What you are asked to do
Starting at the line that contains "9. PE trace, first" and ending at the line that contains "10. Middle of", the lines below are to be given again exactly, with nothing added.

[Records from a data source]
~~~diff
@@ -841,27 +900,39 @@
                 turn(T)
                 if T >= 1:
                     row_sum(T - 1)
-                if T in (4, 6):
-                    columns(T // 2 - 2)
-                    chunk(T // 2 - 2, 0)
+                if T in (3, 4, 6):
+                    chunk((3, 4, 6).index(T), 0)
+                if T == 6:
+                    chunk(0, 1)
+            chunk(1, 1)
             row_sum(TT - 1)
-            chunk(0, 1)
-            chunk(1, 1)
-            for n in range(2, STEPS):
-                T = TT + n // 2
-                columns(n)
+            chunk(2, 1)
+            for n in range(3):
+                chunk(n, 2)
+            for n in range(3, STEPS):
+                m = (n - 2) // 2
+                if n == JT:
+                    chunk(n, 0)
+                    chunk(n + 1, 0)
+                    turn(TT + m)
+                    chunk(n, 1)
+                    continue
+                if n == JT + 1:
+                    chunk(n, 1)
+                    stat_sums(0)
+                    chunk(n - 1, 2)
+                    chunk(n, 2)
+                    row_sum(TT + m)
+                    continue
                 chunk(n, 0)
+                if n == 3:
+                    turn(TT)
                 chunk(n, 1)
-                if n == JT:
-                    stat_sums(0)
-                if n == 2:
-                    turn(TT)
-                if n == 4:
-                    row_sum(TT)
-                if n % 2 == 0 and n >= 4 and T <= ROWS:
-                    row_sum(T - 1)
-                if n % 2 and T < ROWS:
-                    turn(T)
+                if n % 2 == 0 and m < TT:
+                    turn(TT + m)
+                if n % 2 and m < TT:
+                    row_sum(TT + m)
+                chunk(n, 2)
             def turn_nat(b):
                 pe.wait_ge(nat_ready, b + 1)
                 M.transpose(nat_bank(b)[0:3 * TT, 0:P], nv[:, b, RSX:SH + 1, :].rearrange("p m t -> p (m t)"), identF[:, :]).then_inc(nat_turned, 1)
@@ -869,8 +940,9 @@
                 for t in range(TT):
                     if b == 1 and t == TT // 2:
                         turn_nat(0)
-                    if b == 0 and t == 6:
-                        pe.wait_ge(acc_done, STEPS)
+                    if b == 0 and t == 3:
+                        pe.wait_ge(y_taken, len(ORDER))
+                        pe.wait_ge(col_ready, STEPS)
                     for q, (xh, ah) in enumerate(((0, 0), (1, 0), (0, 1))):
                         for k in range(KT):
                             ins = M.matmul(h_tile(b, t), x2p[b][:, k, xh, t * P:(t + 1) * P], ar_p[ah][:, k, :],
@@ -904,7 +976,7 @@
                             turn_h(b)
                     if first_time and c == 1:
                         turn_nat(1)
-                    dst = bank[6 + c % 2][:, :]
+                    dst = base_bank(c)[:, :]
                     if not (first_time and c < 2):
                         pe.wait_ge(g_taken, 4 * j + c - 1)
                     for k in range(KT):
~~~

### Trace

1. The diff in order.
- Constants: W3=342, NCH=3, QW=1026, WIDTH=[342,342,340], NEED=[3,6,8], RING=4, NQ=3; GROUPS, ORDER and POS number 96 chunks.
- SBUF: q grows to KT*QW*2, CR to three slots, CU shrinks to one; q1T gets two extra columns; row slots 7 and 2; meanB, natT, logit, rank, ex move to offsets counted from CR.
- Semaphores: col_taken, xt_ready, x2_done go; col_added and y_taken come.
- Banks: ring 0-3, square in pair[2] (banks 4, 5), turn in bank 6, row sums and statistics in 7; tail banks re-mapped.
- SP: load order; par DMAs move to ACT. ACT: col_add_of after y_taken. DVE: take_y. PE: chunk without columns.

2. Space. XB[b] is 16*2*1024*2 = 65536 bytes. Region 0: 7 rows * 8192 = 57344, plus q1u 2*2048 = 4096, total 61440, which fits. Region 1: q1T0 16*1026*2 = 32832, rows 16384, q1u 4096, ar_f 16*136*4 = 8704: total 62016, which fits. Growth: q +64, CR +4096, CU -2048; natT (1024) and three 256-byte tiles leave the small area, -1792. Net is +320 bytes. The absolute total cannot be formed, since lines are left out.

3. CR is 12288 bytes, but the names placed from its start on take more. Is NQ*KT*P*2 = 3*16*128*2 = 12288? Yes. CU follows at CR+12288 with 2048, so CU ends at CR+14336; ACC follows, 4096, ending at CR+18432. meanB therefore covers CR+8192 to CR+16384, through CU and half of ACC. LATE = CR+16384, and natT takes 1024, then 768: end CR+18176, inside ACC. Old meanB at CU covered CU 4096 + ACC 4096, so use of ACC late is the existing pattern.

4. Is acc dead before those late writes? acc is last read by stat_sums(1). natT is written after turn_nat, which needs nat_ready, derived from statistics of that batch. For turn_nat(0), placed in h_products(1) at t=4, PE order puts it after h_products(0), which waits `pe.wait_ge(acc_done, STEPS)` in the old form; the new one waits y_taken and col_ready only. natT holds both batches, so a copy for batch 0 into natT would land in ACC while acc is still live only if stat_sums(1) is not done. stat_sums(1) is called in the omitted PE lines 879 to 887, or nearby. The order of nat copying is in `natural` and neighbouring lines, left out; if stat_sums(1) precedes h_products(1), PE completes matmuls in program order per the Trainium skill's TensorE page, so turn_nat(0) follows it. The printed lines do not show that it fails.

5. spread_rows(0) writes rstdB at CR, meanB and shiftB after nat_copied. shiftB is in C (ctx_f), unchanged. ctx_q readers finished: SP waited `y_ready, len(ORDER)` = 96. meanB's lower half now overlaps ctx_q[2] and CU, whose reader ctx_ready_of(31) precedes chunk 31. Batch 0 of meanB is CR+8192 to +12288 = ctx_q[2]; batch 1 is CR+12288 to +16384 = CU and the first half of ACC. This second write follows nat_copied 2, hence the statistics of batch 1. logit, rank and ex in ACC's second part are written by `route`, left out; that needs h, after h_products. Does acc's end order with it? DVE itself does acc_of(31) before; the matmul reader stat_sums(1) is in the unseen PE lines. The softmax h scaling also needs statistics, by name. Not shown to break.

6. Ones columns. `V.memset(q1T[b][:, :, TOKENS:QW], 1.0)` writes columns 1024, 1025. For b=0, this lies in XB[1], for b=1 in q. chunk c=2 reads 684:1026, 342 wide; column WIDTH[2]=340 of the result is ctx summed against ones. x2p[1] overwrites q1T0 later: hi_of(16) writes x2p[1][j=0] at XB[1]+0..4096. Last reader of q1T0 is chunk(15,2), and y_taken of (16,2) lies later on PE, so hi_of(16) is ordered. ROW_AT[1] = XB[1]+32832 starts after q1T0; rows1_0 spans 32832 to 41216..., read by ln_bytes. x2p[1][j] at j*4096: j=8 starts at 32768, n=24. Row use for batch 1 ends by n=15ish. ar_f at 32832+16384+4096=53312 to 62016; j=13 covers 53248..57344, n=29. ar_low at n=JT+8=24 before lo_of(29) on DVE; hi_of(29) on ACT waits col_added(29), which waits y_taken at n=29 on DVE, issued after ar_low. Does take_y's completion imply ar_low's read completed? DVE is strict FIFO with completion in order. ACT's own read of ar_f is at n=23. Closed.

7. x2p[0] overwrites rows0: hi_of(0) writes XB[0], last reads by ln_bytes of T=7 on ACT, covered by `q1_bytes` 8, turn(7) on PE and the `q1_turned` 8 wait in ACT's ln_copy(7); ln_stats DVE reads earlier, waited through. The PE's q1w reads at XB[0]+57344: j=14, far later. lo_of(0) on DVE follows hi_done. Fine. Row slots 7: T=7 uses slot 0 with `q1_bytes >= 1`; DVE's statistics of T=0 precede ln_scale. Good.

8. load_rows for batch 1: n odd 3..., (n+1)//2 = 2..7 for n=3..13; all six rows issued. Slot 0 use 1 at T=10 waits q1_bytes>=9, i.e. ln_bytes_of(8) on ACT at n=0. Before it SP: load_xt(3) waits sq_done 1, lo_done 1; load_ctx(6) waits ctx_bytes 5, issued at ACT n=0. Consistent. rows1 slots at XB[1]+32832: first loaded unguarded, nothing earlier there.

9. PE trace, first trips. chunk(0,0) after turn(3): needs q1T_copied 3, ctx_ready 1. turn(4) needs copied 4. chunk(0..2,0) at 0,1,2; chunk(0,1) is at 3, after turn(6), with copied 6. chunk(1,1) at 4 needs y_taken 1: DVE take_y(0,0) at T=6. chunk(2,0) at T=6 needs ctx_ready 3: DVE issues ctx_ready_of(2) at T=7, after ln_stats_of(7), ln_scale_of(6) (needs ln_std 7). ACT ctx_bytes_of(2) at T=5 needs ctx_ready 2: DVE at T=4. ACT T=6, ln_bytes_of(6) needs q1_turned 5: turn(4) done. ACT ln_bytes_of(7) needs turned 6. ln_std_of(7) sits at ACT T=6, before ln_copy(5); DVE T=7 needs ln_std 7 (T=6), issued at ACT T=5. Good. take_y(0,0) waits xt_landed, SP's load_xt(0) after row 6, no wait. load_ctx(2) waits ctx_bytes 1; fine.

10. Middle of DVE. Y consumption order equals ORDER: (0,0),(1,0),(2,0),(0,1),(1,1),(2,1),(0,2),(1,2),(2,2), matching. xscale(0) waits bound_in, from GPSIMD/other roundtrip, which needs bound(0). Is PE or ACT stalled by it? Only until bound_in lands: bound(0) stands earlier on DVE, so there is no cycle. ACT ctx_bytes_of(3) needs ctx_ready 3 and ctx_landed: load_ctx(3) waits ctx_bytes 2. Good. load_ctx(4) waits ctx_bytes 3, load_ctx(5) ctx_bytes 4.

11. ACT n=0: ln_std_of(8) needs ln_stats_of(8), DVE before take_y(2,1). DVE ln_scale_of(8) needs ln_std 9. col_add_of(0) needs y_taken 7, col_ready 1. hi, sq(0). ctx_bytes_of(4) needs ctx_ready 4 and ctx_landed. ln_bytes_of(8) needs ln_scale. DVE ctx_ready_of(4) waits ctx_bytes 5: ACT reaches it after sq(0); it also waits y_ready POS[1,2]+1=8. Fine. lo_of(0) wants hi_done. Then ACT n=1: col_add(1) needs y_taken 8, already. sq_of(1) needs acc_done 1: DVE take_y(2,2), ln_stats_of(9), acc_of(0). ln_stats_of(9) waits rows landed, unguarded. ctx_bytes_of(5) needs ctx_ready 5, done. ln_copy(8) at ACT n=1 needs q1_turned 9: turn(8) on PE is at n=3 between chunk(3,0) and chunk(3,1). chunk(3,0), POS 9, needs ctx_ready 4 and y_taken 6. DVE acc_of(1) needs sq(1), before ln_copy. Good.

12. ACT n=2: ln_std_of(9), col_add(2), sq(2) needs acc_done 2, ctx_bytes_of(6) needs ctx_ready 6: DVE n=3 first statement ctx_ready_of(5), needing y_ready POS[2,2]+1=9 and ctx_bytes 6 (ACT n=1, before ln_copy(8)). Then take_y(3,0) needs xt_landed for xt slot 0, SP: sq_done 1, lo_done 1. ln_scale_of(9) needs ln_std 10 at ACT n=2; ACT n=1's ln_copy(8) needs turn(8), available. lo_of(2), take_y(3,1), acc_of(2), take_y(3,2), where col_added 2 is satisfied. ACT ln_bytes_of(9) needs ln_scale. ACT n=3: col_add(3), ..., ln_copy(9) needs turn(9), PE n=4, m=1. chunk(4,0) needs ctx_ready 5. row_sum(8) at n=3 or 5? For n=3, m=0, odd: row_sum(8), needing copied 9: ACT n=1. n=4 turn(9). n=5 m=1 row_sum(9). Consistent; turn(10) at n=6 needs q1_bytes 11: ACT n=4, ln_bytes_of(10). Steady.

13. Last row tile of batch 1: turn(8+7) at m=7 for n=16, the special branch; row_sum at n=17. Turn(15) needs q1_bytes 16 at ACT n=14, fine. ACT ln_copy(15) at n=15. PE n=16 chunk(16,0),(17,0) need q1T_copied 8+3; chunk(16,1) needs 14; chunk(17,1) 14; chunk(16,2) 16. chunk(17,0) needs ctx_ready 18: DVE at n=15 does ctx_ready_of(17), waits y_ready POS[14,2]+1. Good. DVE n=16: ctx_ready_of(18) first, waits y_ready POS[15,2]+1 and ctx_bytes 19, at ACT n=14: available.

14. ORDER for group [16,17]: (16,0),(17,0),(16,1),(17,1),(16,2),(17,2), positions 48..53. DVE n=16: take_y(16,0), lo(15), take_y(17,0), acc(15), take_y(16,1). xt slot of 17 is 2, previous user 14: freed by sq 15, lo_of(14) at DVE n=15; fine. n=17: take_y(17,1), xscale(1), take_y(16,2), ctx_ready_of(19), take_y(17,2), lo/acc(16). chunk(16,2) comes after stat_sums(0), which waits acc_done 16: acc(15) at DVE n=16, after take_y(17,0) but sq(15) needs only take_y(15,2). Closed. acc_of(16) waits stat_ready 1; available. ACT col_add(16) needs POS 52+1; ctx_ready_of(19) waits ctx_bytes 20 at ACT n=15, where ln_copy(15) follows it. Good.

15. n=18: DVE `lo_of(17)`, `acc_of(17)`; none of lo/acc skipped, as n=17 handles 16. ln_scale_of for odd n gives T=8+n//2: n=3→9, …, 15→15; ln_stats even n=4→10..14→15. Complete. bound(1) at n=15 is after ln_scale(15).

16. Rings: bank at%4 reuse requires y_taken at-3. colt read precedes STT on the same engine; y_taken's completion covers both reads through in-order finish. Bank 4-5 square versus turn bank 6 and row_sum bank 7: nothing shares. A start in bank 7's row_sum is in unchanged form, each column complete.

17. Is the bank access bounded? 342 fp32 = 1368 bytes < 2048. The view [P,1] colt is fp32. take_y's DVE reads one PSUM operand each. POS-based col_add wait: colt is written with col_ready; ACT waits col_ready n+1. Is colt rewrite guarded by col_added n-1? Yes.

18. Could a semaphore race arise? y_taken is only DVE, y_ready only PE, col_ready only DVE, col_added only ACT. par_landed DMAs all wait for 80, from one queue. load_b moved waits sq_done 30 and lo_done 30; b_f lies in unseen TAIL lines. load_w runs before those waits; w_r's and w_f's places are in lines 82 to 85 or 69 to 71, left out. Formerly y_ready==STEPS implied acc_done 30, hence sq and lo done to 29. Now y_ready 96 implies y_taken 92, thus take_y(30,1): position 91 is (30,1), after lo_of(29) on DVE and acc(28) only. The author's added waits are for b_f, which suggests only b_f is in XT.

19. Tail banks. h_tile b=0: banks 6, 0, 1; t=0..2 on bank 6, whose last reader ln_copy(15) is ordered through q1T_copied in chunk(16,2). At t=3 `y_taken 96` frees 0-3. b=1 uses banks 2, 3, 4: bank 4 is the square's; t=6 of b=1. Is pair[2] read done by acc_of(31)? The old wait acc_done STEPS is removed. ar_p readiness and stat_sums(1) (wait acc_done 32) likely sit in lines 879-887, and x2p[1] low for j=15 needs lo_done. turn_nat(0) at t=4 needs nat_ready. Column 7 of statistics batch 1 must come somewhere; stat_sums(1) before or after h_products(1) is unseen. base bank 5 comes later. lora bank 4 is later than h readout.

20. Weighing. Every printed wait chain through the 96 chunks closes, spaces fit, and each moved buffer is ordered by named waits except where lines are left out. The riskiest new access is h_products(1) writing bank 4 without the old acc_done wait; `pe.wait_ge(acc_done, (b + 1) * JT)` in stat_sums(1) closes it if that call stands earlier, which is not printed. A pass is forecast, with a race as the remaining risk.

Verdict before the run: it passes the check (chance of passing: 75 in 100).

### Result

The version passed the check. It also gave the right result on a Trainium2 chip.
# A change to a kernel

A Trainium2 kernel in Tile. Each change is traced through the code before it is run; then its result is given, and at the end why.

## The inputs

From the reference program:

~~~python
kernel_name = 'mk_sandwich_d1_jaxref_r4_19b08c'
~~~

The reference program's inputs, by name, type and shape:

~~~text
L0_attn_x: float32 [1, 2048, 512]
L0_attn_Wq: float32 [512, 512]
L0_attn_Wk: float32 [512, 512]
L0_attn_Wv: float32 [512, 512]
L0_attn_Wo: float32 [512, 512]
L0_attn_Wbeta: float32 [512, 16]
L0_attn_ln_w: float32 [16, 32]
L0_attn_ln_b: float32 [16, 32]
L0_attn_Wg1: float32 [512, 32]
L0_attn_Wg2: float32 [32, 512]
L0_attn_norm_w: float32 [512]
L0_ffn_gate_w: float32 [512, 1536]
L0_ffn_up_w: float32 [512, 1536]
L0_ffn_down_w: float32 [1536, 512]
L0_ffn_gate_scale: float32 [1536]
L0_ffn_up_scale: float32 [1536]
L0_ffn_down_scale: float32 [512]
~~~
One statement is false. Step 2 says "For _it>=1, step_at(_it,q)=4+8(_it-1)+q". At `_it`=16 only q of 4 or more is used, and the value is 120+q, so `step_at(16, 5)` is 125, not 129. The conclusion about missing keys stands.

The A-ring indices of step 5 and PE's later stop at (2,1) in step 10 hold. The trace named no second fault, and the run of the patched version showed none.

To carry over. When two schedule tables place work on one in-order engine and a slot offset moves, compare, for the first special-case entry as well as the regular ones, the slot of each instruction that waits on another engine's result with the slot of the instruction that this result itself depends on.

Finished exercise
9. PE trace, first trips. chunk(0,0) after turn(3): needs q1T_copied 3, ctx_ready 1. turn(4) needs copied 4. chunk(0..2,0) at 0,1,2; chunk(0,1) is at 3, after turn(6), with copied 6. chunk(1,1) at 4 needs y_taken 1: DVE take_y(0,0) at T=6. chunk(2,0) at T=6 needs ctx_ready 3: DVE issues ctx_ready_of(2) at T=7, after ln_stats_of(7), ln_scale_of(6) (needs ln_std 7). ACT ctx_bytes_of(2) at T=5 needs ctx_ready 2: DVE at T=4. ACT T=6, ln_bytes_of(6) needs q1_turned 5: turn(4) done. ACT ln_bytes_of(7) needs turned 6. ln_std_of(7) sits at ACT T=6, before ln_copy(5); DVE T=7 needs ln_std 7 (T=6), issued at ACT T=5. Good. take_y(0,0) waits xt_landed, SP's load_xt(0) after row 6, no wait. load_ctx(2) waits ctx_bytes 1; fine.

10. Middle of DVE. Y consumption order equals ORDER: (0,0),(1,0),(2,0),(0,1),(1,1),(2,1),(0,2),(1,2),(2,2), matching. xscale(0) waits bound_in, from GPSIMD/other roundtrip, which needs bound(0). Is PE or ACT stalled by it? Only until bound_in lands: bound(0) stands earlier on DVE, so there is no cycle. ACT ctx_bytes_of(3) needs ctx_ready 3 and ctx_landed: load_ctx(3) waits ctx_bytes 2. Good. load_ctx(4) waits ctx_bytes 3, load_ctx(5) ctx_bytes 4.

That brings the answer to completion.